DOWNTOWN — Education activists organized as the group LEAD is pushing for a new direction on the Santa Monica-Malibu Unified School District board, endorsing two challengers in November’s election and declining to support incumbents Oscar de la Torre and Ralph Mechur.
LEAD, which stands for Leadership, Effectiveness, Accountability and Direction for SMMUSD, has announced it will back just three candidates for the four school board seats available in November: challengers Patrick Cady and Laurie Lieberman, and incumbent Barry Snell, the current board president.
The move by LEAD contrasts with the endorsement selections announced last week by another prominent school group, Community for Excellent Public Schools (CEPS), which is backing all three incumbents in addition to challenger Laurie Lieberman.
Debbie Mulvaney, LEAD’s chair, said the group’s 19-member steering committee made the selections after evaluating candidates based on their responses to a written LEAD questionnaire and their performance at last week's LEAD- and CEPS-sponsored candidate forum.
“Among all the candidates, Cady, Lieberman and Snell impressed us as best embodying the qualities that LEAD sees as critical to excellent school board functioning,” Mulvaney said. “Each of them shows a commitment to equity and inclusion, has demonstrated effective leadership on education issues, and has shown a willingness to tackle difficult issues in a collaborative manner.”

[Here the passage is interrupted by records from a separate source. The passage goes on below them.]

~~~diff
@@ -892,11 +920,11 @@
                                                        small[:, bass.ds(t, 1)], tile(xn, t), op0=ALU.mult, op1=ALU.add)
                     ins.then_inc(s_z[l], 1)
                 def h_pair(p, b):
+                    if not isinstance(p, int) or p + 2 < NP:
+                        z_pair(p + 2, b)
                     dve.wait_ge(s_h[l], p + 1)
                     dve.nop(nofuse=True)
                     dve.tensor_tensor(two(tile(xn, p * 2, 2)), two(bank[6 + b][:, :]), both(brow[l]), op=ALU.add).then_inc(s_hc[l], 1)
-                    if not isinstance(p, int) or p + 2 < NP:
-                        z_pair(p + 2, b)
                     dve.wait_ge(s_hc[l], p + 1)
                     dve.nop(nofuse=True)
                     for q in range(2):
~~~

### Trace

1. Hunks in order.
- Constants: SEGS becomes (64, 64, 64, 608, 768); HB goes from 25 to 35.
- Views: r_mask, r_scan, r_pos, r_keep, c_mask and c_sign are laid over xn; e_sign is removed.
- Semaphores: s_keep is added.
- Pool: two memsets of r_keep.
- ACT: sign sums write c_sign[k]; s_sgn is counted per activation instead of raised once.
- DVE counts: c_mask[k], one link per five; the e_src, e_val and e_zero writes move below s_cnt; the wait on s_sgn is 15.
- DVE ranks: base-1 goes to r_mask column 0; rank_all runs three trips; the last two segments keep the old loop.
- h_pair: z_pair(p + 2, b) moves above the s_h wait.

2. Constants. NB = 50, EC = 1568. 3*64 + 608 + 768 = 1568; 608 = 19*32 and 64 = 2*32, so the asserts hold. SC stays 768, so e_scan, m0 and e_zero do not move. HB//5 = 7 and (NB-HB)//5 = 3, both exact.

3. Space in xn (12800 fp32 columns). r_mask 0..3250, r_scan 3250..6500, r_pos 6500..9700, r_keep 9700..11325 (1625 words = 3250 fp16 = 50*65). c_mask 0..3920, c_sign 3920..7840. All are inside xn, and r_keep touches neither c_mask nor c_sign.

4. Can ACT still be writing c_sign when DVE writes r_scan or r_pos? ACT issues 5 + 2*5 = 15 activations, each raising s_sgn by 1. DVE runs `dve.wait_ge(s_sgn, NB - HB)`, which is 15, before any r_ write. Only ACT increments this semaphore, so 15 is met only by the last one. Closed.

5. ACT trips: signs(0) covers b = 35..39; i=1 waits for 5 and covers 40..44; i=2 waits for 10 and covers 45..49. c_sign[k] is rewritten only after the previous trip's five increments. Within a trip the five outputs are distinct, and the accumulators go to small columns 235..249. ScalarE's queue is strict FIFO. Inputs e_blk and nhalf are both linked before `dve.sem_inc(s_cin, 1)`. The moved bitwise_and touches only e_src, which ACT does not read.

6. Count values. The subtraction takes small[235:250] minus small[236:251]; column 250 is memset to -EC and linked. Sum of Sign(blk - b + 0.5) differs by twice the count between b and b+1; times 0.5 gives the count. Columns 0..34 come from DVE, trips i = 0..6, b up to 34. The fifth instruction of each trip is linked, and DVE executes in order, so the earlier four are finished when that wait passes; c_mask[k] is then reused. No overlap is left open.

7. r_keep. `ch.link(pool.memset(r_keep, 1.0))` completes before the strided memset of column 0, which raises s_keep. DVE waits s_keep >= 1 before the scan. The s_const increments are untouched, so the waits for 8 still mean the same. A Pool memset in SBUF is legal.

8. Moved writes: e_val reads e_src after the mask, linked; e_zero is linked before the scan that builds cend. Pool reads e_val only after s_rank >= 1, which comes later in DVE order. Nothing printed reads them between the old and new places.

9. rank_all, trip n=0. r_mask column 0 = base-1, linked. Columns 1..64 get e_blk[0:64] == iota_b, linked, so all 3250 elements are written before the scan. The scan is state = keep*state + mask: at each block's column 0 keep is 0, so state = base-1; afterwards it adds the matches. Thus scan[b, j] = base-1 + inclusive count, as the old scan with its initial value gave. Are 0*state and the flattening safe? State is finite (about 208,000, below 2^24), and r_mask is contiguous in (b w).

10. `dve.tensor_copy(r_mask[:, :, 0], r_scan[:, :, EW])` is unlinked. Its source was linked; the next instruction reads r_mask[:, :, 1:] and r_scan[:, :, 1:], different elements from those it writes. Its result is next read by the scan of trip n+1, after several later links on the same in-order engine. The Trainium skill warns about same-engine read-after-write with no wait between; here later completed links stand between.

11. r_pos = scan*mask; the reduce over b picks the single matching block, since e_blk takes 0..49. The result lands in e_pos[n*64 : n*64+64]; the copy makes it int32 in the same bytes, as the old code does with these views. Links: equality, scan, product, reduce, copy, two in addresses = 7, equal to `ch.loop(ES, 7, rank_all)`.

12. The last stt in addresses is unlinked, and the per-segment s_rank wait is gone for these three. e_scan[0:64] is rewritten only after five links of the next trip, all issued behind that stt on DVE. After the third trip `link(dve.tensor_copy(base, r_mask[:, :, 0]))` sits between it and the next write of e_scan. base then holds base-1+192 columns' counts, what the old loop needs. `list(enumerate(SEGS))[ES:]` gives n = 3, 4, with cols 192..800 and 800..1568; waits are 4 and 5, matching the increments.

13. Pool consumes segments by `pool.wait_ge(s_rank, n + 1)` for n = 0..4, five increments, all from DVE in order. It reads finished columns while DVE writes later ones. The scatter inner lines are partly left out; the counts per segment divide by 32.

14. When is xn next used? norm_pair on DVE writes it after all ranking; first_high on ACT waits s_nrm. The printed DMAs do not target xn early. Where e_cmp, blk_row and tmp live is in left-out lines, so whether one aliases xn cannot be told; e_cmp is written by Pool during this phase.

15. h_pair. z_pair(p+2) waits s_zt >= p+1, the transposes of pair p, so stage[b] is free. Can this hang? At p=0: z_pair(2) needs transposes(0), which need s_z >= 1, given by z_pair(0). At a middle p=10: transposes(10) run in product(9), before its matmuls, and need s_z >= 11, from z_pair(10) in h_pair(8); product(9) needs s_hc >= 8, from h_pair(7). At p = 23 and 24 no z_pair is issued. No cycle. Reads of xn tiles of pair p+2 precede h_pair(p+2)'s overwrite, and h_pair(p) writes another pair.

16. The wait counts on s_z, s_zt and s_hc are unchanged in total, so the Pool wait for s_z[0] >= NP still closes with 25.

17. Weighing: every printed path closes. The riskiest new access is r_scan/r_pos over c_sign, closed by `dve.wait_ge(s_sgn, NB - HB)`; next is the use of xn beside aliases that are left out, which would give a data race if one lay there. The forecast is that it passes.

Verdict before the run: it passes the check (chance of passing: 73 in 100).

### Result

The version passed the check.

Sixty percent of steering committee members present had to support a candidate in order to award a LEAD endorsement.
“Only three people rose to the level that we felt was what we were looking for,” Mulvaney said.
The group backed Cady, a teacher and coach for 35 years in the Santa Monica-Malibu school system, in part because members felt it was important to have the perspective of an educator on the board, Mulvaney said. Members also liked the fact that he is a resident of Malibu, which currently lacks a representative on the school board.
“Mr. Cady possesses first-hand knowledge of school programs and policies that will be invaluable when matters involving classroom priorities, class size, and alternate instructional methods come before the school board,” she said.
Lieberman, a former co-chair of LEAD, won the group’s support “based on her long-standing commitment to quality public education in the school district, her fundraising leadership on the Measure A campaign, her legal and advocacy work in persuading the City Council to add Measure YY to the November Santa Monica ballot and her active participation in the SAMOHI Coalition,” according to a LEAD press release.
LEAD credited Snell, the only incumbent to win the group’s support, with “having led the board of education effectively during a tumultuous period that included changes in district leadership, drastic state budget cuts [and] a failed parcel tax.”
“LEAD members viewed Mr. Snell as having reached out in important ways to connect with schools and their communities, and having been open to differing points of view,” the group’s press release stated.